Segment Open

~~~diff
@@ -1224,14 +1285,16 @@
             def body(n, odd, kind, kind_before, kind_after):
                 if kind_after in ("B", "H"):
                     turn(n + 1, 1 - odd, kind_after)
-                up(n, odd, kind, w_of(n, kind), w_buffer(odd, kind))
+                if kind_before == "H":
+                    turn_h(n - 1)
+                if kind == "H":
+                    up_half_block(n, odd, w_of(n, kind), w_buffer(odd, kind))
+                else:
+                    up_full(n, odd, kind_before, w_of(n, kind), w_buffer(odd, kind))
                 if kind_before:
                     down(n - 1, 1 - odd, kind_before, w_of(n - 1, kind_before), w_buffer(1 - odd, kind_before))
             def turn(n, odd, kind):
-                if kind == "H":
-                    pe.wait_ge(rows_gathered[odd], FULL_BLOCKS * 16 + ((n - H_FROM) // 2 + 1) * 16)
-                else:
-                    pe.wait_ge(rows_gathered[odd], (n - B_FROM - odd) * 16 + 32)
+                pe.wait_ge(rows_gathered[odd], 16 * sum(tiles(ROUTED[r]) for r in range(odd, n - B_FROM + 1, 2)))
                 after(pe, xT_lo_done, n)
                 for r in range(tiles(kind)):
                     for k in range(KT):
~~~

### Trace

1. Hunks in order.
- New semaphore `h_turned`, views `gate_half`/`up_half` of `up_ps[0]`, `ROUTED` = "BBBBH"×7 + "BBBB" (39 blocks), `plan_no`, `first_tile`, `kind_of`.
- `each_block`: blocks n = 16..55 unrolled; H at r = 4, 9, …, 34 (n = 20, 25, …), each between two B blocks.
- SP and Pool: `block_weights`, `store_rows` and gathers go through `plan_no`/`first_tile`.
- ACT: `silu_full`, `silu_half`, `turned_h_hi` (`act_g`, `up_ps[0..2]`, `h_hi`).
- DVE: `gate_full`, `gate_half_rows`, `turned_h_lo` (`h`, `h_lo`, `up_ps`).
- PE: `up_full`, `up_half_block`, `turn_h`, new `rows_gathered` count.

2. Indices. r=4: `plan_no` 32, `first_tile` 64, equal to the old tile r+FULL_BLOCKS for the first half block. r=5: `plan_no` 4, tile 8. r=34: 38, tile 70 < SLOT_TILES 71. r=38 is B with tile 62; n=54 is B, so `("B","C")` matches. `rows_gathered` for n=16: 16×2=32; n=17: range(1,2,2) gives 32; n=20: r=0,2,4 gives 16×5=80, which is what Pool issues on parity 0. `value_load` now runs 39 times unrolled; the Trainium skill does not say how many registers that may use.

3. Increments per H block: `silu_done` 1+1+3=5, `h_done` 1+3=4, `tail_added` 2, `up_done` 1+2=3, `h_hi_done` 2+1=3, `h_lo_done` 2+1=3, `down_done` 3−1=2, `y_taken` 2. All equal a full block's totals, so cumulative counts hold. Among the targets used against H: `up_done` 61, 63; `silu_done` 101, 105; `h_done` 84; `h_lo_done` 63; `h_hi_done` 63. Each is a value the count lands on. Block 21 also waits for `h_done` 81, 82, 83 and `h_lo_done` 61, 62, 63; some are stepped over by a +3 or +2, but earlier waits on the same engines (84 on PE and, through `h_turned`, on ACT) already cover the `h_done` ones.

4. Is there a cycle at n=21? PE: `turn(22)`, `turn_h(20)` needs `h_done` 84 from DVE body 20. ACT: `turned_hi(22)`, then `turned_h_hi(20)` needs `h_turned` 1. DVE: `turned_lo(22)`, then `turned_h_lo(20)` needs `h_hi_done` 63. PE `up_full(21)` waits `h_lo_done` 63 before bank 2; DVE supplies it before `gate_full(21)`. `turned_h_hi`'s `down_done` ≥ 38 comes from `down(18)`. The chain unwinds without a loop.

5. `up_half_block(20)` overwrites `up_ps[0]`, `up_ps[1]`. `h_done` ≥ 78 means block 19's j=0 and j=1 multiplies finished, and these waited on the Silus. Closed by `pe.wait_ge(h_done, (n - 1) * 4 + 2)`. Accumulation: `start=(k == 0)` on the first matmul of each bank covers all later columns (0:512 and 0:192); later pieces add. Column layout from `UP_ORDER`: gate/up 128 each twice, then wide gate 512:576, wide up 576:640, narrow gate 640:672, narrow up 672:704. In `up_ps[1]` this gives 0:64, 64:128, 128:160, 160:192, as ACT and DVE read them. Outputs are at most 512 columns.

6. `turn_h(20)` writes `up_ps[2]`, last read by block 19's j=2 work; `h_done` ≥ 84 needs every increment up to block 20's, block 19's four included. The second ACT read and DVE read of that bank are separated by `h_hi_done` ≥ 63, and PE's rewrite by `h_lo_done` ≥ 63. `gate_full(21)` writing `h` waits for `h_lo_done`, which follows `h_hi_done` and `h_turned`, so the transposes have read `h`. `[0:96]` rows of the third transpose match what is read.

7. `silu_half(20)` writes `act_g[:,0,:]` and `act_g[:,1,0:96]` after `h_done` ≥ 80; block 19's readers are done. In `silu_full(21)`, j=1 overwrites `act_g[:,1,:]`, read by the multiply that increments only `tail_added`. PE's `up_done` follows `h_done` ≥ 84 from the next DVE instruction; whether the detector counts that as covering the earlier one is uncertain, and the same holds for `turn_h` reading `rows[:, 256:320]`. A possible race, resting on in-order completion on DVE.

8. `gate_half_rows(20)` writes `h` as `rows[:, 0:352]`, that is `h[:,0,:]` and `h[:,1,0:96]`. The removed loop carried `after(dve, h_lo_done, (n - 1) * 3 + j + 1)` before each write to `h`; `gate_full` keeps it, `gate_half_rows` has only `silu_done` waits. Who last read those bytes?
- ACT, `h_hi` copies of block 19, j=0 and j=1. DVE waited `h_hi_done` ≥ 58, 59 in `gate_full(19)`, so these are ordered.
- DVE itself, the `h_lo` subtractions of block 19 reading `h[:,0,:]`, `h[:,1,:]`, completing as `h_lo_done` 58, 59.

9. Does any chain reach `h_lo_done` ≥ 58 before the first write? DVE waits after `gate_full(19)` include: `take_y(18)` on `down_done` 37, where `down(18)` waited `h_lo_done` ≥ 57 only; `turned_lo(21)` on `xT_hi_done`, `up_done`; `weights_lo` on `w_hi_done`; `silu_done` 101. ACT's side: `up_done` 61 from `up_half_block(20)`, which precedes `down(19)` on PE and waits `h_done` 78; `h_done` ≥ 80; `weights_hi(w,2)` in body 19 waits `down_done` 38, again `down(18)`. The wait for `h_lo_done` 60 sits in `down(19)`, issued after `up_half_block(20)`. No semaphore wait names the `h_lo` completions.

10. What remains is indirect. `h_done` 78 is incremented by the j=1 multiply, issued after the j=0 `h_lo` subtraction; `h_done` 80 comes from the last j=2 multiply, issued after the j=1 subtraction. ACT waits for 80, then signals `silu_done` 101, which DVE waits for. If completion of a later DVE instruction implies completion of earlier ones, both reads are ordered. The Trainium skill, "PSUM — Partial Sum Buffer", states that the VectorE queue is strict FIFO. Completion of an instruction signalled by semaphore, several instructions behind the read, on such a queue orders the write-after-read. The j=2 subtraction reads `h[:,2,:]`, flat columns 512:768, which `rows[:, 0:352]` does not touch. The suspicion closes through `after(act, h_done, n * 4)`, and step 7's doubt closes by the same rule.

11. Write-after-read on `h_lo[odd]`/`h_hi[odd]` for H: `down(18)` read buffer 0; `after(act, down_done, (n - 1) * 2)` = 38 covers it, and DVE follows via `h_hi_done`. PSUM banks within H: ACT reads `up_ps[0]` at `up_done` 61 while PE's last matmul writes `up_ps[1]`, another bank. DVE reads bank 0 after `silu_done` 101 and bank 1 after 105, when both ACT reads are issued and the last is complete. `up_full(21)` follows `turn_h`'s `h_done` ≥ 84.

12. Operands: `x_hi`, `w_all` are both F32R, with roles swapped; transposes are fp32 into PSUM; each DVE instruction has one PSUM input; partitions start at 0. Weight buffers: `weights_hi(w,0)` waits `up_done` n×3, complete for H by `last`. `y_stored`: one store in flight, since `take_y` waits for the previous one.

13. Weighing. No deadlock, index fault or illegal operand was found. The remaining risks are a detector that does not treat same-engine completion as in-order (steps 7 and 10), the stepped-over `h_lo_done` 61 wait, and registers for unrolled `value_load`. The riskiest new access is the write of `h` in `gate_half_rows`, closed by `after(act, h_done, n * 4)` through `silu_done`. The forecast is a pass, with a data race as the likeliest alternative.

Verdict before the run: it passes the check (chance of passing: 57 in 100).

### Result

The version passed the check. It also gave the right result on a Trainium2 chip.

Segment Closed

#### TASK INSTRUCTIONS
Read through the entries, then copy every line where the string "stepped" is found.

#### EXERCISE OUTPUT
3. Increments per H block: `silu_done` 1+1+3=5, `h_done` 1+3=4, `tail_added` 2, `up_done` 1+2=3, `h_hi_done` 2+1=3, `h_lo_done` 2+1=3, `down_done` 3−1=2, `y_taken` 2. All equal a full block's totals, so cumulative counts hold. Among the targets used against H: `up_done` 61, 63; `silu_done` 101, 105; `h_done` 84; `h_lo_done` 63; `h_hi_done` 63. Each is a value the count lands on. Block 21 also waits for `h_done` 81, 82, 83 and `h_lo_done` 61, 62, 63; some are stepped over by a +3 or +2, but earlier waits on the same engines (84 on PE and, through `h_turned`, on ACT) already cover the `h_done` ones.
13. Weighing. No deadlock, index fault or illegal operand was found. The remaining risks are a detector that does not treat same-engine completion as in-order (steps 7 and 10), the stepped-over `h_lo_done` 61 wait, and registers for unrolled `value_load`. The riskiest new access is the write of `h` in `gate_half_rows`, closed by `after(act, h_done, n * 4)` through `silu_done`. The forecast is a pass, with a data race as the likeliest alternative.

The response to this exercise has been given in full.